Oyo State Chief of Staff
- Incumbent
- Assumed office May 2019
- Appointed by: Governor Seyi Makinde
- Preceded by: Dr. Gbade Ojo

Personal details
- Born: 21 December 1961 (age 64) Oyo, Oyo State, Nigeria
- Citizenship: Nigeria
- Party: Peoples Democratic Party (PDP)
- Parent(s): Chief Lasisi Oyedokun and Chief Mrs Ilaka of Ilaka
- Alma mater: Obafemi Awolowo University University of London
- Occupation: Politician
- Committees: Oyo State Executive Council Member

= Luqman Oyebisi Ilaka =

Nigerian politician (born 1961)

Luqman Oyebisi Ilaka (born 21 December 1961) is a Nigerian politician, businessman, legal and taxation consultant and philanthropist. He was appointed the Oyo State Chief of Staff under the administration of Governor Seyi Makinde from 2019 to 2021 under the People's Democratic Party (PDP).

==Early life and education==
Ilaka was born on 21 December, 1961, to the family of Lasisi Oyedokun Ilaka. He is a native of Oyo State, Nigeria where he attended his primary education at Grange School, Ikeja, Lagos State and Government College, Ibadan (1973–1977) for his secondary school.

Ilaka was admitted to Obafemi Awolowo University, Ile-Ife in 1978. He subsequently enrolled at the University of London and obtained a LLB (Hons). He also attended the College of Law, Lancaster Gate, London in 1990. In 1993, he proceeded to the Chartered Institute of Taxation of England and Wales where he became an Associate member. He is a Fellow of the Chartered Institute of Insurance; and qualified as a Mortgage Advance Planner of the same institute.

==Career==
===Political career===
Ilaka joined Senator Rashidi Ladoja at the inception of Accord Party just three months before the 2011 election and contested as senator to represent Oyo Central Senatorial District where he emerged the first runner up, an election which was won by the now defunct Action Congress of Nigeria (ACN) candidate, Senator Ayoade Ademola Adeseun.

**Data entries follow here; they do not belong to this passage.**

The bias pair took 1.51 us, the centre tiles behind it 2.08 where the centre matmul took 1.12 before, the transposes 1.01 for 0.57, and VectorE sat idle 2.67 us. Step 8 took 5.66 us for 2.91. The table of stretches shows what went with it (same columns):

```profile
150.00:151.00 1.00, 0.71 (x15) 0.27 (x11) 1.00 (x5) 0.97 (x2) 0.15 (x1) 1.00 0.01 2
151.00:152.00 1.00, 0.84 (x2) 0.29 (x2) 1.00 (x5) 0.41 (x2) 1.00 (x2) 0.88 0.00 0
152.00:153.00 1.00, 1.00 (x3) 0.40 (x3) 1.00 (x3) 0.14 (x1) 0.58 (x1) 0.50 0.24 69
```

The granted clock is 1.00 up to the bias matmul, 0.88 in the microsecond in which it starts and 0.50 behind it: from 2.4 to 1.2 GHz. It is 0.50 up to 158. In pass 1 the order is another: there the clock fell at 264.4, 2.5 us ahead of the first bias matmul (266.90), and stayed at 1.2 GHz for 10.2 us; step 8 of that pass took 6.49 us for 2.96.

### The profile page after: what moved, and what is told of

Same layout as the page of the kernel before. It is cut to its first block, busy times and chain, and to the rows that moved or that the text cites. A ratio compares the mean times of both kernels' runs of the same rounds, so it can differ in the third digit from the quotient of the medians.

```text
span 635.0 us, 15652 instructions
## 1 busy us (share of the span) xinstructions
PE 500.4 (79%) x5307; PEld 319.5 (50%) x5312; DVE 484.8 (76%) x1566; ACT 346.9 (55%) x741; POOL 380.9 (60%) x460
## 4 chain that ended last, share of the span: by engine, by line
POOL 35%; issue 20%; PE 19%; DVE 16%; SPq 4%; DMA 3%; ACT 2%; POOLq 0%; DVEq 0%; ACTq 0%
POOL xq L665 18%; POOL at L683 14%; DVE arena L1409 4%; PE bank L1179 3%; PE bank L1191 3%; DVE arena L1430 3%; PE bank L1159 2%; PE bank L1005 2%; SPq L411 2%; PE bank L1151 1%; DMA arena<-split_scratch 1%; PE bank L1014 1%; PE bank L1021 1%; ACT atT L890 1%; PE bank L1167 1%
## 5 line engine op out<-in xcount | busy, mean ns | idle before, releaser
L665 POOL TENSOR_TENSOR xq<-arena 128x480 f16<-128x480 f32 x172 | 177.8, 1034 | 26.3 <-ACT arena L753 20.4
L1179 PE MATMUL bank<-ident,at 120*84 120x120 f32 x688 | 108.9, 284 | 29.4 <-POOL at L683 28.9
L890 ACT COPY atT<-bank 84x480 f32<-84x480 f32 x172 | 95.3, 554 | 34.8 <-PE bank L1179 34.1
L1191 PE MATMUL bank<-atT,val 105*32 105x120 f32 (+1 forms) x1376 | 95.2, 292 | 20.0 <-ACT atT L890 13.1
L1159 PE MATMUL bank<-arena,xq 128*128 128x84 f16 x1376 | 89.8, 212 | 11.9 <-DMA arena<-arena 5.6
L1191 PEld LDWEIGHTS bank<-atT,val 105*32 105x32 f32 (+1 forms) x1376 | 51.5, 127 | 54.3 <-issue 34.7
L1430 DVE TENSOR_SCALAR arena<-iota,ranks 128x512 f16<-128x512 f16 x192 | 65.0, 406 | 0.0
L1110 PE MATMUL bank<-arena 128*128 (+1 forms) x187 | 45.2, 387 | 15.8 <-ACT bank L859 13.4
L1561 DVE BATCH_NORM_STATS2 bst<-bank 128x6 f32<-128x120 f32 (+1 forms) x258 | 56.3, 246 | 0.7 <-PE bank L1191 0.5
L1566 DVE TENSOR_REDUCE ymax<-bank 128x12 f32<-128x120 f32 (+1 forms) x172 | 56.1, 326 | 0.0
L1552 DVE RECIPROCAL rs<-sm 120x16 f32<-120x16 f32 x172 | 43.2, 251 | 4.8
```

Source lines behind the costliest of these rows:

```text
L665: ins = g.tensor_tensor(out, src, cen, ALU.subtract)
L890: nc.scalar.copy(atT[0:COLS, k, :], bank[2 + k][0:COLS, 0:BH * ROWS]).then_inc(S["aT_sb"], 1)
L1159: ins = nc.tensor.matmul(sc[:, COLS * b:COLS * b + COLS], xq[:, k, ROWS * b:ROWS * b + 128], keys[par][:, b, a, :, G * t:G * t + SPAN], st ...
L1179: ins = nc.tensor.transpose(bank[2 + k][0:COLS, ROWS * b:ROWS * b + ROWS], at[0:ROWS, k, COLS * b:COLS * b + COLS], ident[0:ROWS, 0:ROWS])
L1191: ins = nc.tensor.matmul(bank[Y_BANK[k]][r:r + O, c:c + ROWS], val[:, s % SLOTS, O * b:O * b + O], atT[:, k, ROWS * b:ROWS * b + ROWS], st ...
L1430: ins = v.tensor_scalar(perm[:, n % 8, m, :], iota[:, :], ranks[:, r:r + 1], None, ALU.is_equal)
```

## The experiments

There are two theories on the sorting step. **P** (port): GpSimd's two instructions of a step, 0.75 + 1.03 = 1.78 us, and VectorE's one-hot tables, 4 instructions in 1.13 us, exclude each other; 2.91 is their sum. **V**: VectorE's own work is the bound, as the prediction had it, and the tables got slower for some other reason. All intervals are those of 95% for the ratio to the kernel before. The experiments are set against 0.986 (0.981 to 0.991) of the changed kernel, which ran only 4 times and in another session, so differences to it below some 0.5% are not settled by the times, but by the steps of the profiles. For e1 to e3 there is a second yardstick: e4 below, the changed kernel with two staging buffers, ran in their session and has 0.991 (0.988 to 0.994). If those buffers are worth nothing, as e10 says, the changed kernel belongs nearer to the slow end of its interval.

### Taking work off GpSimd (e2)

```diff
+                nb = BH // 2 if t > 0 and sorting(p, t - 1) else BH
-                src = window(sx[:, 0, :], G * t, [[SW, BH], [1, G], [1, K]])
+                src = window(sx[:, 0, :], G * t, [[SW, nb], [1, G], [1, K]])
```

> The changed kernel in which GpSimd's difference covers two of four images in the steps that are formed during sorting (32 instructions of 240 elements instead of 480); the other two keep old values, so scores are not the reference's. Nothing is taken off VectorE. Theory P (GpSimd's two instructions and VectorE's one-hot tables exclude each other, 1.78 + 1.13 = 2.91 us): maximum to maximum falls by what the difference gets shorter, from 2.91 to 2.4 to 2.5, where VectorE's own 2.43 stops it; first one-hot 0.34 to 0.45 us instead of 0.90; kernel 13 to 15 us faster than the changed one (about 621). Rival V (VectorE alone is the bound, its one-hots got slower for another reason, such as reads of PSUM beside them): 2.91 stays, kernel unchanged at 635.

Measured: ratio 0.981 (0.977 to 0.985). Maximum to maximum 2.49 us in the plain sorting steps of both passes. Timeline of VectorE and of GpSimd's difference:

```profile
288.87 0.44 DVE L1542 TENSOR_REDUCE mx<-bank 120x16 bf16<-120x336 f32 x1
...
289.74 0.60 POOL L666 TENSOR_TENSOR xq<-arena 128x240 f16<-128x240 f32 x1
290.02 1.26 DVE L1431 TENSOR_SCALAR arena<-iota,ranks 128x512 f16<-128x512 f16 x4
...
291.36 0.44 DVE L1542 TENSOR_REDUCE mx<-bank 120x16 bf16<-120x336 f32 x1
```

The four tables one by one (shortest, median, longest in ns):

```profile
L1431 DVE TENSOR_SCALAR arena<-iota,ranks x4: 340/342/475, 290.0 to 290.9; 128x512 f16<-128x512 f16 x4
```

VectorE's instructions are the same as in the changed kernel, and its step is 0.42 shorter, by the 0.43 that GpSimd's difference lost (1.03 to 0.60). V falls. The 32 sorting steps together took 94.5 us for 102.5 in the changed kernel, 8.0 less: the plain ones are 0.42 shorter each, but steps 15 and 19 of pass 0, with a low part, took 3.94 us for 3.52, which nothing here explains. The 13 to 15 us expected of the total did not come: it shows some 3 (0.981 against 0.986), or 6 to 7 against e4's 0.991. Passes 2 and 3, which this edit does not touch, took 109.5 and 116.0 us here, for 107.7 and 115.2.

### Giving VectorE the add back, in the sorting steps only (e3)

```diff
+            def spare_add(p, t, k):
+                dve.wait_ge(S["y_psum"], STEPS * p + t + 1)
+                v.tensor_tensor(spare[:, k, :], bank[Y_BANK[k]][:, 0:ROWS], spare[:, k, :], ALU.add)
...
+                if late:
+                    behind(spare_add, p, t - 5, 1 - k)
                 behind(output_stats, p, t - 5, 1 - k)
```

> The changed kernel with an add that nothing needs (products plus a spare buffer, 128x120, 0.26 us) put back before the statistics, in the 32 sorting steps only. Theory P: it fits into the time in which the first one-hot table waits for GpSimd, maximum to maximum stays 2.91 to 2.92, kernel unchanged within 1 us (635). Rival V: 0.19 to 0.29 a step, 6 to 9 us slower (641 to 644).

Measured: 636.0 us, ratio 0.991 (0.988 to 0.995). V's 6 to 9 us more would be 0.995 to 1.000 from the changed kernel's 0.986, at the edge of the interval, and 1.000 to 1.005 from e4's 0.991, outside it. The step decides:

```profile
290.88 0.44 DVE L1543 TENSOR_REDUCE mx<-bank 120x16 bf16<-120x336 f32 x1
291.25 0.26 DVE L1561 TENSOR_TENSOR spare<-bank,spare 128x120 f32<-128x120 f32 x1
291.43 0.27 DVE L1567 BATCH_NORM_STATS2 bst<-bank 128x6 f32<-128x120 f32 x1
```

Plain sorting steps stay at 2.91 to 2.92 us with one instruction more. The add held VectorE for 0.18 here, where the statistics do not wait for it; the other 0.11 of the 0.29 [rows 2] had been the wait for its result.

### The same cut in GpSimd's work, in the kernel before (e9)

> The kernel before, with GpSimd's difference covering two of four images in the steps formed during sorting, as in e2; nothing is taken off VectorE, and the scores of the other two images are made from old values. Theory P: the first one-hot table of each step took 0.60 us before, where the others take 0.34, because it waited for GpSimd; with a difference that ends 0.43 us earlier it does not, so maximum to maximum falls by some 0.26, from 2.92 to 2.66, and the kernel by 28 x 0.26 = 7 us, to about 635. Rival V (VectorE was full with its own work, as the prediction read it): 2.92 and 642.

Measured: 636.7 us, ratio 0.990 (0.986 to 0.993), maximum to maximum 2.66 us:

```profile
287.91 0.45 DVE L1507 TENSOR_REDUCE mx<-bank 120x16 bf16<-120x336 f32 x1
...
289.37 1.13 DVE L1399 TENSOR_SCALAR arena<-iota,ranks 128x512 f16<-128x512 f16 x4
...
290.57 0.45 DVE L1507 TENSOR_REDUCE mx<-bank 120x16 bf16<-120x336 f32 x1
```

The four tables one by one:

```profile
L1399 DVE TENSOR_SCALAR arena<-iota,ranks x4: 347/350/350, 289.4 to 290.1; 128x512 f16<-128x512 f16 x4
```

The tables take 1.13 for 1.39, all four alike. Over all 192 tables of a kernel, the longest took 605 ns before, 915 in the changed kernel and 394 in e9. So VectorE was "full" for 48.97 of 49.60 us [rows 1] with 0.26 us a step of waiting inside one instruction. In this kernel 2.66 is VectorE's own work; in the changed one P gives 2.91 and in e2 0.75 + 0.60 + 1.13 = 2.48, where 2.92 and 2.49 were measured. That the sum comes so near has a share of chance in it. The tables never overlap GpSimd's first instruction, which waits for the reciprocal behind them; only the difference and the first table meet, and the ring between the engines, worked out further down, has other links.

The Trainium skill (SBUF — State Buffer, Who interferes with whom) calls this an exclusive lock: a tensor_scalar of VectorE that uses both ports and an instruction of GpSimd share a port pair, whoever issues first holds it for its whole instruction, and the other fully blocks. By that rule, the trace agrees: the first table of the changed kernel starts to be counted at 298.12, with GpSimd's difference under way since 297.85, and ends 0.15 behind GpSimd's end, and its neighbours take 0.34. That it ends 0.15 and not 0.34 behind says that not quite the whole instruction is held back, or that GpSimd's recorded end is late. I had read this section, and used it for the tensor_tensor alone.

Ilaka also contested in the 2015 election for the same Oyo Central Senatorial District on the platform of the Accord party with 84,675 votes but lost to Senator Monsurat Sunmonu of the All Progressive Congress (APC) who won with 105,378 votes.

Chief Luqman Ilaka was the senatorial candidate of the People's Democratic Party, PDP in the 2019 National Assembly election which was won by Senator Teslim Folarin of the All Progressives Congress (APC). Senator Teslim scored 91,080 votes to defeat Chief Oyebisi Ilaka who secured 83,600 votes.

In 2019, the Executive Governor of Oyo State, Engineer Seyi Makinde made his first appointment in office by appointing Chief Oyebisi Ilaka as his chief of staff. His appointment as the chief of staff to the governor of Oyo State was the first executive action of Governor Seyi Makinde.

He was a member of the board of directors for the Nigeria Deposit Insurance Corporation (NDIC) from 2009 till 2015.

===Other ventures===
Between 1994 and 1997, he worked for Guardian Royal Exchange Assurance, a large British insurance company where he served as a Tax/Financial Consultant dealing with life assurance, investments, inheritance tax and mortgage cases.

He worked as a partner in Salfiti and Co Solicitors based in London particularly, land, trust and commercial cases. He was later engaged as an associate partner in the Jacob Rothschild Partnership.

==Traditional title==
He was conferred with the prestigious title of 'Ladilu of Oyo Kingdom' by His Royal Highness, Oba Lamidi Adeyemi III, Alaafin of Oyo in 2006.